Problem requirements: Transcribe the listing below from its opening line up to and including the line that contains "of the hardware.**"; reproduce nothing else.

*** Information shown Section Begins ***

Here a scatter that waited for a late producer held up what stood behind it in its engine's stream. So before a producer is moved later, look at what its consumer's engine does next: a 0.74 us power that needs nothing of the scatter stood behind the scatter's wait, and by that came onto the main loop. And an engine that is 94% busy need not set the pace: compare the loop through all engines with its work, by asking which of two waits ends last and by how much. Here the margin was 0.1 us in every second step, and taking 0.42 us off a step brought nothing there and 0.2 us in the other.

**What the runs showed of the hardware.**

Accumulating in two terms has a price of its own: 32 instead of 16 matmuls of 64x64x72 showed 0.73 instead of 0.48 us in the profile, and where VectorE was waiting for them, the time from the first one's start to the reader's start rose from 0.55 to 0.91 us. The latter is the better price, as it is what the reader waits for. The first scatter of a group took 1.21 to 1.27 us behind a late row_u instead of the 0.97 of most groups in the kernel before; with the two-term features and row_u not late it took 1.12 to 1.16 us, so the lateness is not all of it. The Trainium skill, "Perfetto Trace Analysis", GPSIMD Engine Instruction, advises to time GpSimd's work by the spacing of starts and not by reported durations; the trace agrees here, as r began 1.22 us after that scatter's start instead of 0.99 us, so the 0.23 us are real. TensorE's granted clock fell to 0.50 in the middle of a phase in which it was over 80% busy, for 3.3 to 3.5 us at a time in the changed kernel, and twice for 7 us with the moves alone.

*** Information shown Section Ends ***

Solution for this exercise:
Here a scatter that waited for a late producer held up what stood behind it in its engine's stream. So before a producer is moved later, look at what its consumer's engine does next: a 0.74 us power that needs nothing of the scatter stood behind the scatter's wait, and by that came onto the main loop. And an engine that is 94% busy need not set the pace: compare the loop through all engines with its work, by asking which of two waits ends last and by how much. Here the margin was 0.1 us in every second step, and taking 0.42 us off a step brought nothing there and 0.2 us in the other.

**What the runs showed of the hardware.**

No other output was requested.